:: ASSIGNMENT ::
Beneath this task are records; print exactly the stretch of them from the line with "### What carries over to other kernels?" through the line with "Indirect gathers of", both ends included.

Records from a dataset

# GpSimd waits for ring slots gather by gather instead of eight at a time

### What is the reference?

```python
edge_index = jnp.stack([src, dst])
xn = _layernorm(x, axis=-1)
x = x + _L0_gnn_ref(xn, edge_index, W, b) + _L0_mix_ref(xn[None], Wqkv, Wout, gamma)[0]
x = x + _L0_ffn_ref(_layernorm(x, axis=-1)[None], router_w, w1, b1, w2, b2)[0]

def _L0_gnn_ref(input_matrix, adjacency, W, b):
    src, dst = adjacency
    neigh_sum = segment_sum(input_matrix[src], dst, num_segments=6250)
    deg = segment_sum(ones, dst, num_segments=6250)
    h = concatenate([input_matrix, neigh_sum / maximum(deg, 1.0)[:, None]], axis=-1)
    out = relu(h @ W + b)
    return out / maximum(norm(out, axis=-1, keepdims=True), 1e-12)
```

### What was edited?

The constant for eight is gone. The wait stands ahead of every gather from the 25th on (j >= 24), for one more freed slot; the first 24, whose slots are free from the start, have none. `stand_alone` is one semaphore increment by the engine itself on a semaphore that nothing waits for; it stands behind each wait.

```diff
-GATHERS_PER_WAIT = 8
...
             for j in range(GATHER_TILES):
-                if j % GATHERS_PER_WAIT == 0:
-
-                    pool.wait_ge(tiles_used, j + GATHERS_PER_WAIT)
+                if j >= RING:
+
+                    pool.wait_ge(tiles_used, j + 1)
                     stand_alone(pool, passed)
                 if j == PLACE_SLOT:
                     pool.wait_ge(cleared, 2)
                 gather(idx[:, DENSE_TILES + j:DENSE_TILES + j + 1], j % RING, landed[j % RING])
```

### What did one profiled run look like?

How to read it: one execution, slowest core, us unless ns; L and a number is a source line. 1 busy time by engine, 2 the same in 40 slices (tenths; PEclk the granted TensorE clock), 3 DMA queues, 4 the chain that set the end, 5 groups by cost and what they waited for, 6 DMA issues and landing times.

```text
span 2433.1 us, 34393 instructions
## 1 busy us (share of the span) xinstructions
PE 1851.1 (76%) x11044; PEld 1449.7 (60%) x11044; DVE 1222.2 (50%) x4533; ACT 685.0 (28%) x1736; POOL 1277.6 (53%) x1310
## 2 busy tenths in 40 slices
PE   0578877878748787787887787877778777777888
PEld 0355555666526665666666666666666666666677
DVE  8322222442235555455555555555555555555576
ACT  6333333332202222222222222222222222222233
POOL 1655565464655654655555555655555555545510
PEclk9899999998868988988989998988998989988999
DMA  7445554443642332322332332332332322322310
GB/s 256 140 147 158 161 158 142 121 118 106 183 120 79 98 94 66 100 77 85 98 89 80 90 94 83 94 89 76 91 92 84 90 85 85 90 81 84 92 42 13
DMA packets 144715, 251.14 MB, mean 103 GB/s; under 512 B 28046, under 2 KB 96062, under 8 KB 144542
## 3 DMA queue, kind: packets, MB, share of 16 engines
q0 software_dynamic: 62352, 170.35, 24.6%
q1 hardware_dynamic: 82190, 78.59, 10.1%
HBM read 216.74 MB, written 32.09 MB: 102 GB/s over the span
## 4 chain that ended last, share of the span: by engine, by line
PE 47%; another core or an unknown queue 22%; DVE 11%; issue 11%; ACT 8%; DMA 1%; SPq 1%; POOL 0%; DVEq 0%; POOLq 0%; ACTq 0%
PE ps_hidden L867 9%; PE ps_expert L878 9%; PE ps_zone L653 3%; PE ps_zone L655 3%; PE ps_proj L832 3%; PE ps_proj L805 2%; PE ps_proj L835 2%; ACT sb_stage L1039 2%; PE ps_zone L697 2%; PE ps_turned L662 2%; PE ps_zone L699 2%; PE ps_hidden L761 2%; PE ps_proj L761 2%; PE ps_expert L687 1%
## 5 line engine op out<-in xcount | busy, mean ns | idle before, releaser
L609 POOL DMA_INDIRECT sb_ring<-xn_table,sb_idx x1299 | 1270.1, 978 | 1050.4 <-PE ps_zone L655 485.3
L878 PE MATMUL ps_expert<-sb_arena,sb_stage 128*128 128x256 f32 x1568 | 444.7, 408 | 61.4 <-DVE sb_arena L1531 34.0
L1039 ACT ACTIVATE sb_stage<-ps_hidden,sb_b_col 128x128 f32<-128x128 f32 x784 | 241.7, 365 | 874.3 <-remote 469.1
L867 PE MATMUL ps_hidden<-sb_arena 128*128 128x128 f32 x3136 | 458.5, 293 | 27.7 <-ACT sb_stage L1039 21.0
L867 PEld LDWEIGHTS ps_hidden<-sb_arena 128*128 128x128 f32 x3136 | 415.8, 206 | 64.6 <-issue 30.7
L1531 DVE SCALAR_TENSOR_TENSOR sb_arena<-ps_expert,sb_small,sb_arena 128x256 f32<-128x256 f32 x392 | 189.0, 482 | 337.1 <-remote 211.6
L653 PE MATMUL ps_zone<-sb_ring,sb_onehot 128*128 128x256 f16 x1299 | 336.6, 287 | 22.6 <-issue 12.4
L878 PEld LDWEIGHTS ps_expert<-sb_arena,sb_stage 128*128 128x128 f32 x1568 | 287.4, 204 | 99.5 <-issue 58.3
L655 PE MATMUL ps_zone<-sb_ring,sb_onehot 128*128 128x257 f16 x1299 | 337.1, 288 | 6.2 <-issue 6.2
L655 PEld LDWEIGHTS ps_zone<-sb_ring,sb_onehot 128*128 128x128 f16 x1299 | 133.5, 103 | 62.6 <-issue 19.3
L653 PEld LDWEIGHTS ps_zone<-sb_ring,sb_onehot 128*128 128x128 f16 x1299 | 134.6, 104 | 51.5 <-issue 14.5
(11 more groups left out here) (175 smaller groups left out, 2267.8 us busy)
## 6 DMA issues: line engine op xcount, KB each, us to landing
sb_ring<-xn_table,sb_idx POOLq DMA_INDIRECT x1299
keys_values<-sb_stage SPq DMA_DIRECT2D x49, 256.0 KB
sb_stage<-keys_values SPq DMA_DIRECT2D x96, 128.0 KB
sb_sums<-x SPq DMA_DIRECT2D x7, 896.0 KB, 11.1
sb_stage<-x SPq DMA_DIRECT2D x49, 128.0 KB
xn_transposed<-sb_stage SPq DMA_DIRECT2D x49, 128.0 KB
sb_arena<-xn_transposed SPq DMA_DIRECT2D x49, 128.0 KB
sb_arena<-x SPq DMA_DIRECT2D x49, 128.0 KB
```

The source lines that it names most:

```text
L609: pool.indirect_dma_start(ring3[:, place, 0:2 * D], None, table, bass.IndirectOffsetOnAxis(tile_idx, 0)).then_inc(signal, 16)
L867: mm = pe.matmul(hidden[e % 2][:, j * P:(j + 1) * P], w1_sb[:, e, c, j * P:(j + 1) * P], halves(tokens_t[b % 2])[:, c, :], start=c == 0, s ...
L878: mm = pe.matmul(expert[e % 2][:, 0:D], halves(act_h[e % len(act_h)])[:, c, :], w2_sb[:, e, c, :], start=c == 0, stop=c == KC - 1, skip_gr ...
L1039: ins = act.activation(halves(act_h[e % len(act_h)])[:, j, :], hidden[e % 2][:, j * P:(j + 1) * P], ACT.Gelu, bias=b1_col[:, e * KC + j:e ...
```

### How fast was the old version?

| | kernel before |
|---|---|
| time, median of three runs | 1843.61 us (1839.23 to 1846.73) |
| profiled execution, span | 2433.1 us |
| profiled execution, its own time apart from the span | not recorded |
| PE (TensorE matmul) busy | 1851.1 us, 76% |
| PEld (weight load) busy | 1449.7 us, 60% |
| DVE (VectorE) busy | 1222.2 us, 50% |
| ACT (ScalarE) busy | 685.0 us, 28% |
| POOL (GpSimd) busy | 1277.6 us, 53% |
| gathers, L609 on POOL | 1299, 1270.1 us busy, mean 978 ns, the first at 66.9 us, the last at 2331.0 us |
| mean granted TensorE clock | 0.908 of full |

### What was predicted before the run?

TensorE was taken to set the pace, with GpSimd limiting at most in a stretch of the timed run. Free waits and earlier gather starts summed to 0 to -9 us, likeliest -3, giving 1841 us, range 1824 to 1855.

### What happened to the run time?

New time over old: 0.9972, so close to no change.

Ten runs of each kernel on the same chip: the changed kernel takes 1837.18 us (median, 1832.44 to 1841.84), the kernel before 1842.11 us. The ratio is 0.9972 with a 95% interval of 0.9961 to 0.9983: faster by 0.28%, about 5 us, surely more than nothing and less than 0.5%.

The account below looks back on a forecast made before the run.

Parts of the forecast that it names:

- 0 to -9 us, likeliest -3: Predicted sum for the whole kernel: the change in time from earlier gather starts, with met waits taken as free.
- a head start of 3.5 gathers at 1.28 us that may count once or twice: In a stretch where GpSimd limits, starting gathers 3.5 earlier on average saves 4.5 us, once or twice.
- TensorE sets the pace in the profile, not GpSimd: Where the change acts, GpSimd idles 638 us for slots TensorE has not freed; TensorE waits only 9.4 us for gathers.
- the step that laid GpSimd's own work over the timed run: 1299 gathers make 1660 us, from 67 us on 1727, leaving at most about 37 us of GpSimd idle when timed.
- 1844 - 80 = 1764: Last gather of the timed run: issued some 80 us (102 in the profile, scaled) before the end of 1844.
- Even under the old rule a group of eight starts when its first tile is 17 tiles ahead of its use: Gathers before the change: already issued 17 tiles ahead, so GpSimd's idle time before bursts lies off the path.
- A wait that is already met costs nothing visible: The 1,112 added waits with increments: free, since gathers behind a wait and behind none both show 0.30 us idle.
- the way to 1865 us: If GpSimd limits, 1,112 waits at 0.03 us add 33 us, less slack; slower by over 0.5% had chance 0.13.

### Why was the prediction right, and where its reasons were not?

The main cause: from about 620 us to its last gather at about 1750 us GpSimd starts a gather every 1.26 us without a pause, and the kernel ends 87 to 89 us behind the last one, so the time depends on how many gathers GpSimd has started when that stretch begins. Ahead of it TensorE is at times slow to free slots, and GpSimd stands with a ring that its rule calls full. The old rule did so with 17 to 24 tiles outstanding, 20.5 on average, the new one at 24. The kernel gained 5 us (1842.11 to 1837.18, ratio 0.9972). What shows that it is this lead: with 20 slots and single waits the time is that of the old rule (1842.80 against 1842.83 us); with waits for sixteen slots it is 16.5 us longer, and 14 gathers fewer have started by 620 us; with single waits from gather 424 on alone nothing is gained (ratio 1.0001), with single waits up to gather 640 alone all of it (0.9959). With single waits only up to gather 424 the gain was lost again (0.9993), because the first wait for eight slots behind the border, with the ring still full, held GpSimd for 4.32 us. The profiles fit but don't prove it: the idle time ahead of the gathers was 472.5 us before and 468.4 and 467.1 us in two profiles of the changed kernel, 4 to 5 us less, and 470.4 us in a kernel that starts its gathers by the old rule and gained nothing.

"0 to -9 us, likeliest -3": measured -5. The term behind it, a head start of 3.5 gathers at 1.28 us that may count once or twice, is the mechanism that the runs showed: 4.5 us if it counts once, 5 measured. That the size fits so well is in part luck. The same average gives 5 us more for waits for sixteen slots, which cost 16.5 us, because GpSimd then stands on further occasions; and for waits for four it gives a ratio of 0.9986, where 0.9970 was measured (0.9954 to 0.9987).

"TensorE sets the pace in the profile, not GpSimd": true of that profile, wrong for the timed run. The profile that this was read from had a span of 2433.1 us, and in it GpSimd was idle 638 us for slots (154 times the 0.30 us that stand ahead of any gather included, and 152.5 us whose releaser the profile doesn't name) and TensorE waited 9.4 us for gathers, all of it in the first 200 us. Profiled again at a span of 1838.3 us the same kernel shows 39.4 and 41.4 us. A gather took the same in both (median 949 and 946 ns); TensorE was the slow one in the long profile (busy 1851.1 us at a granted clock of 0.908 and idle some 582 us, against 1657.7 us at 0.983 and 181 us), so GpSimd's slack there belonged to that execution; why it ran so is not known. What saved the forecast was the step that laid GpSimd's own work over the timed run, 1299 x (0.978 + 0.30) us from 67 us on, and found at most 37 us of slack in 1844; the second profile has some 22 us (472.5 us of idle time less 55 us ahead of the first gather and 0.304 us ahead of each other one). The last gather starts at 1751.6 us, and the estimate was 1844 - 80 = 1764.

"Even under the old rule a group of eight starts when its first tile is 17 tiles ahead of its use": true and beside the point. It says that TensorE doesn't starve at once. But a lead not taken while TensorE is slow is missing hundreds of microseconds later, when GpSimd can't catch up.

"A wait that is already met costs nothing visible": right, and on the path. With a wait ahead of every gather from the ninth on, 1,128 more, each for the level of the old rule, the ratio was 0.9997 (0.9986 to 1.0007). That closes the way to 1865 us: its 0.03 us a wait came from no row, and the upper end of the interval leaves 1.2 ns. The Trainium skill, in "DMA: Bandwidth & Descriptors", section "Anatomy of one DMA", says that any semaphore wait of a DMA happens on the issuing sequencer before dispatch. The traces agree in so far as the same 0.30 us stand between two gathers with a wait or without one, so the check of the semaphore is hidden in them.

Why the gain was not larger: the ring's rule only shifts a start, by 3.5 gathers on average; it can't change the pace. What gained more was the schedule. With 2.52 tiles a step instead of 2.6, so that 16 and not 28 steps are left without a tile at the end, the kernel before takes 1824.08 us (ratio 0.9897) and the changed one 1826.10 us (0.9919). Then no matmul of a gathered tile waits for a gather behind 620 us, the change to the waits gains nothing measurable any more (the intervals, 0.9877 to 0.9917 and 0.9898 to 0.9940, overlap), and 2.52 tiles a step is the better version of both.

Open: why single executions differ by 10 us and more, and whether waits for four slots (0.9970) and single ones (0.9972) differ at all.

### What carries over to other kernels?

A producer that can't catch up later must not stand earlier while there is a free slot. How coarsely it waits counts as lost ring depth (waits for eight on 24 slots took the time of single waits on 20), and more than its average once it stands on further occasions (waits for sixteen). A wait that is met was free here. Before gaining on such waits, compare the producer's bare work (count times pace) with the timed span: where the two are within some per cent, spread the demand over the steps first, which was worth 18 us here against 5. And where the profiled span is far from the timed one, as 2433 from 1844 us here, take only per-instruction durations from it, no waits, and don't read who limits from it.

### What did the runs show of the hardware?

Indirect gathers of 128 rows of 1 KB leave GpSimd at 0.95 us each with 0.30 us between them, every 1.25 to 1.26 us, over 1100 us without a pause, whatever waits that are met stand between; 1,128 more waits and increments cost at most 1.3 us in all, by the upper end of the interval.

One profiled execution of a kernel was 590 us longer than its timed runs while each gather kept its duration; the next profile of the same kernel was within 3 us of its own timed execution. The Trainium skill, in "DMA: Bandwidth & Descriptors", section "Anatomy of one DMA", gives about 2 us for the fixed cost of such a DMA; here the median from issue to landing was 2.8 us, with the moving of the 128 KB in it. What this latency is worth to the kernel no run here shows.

:: FINAL ANSWER ::
### What carries over to other kernels?

A producer that can't catch up later must not stand earlier while there is a free slot. How coarsely it waits counts as lost ring depth (waits for eight on 24 slots took the time of single waits on 20), and more than its average once it stands on further occasions (waits for sixteen). A wait that is met was free here. Before gaining on such waits, compare the producer's bare work (count times pace) with the timed span: where the two are within some per cent, spread the demand over the steps first, which was worth 18 us here against 5. And where the profiled span is far from the timed one, as 2433 from 1844 us here, take only per-instruction durations from it, no waits, and don't read who limits from it.

### What did the runs show of the hardware?

Indirect gathers of 128 rows of 1 KB leave GpSimd at 0.95 us each with 0.30 us between them, every 1.25 to 1.26 us, over 1100 us without a pause, whatever waits that are met stand between; 1,128 more waits and increments cost at most 1.3 us in all, by the upper end of the interval.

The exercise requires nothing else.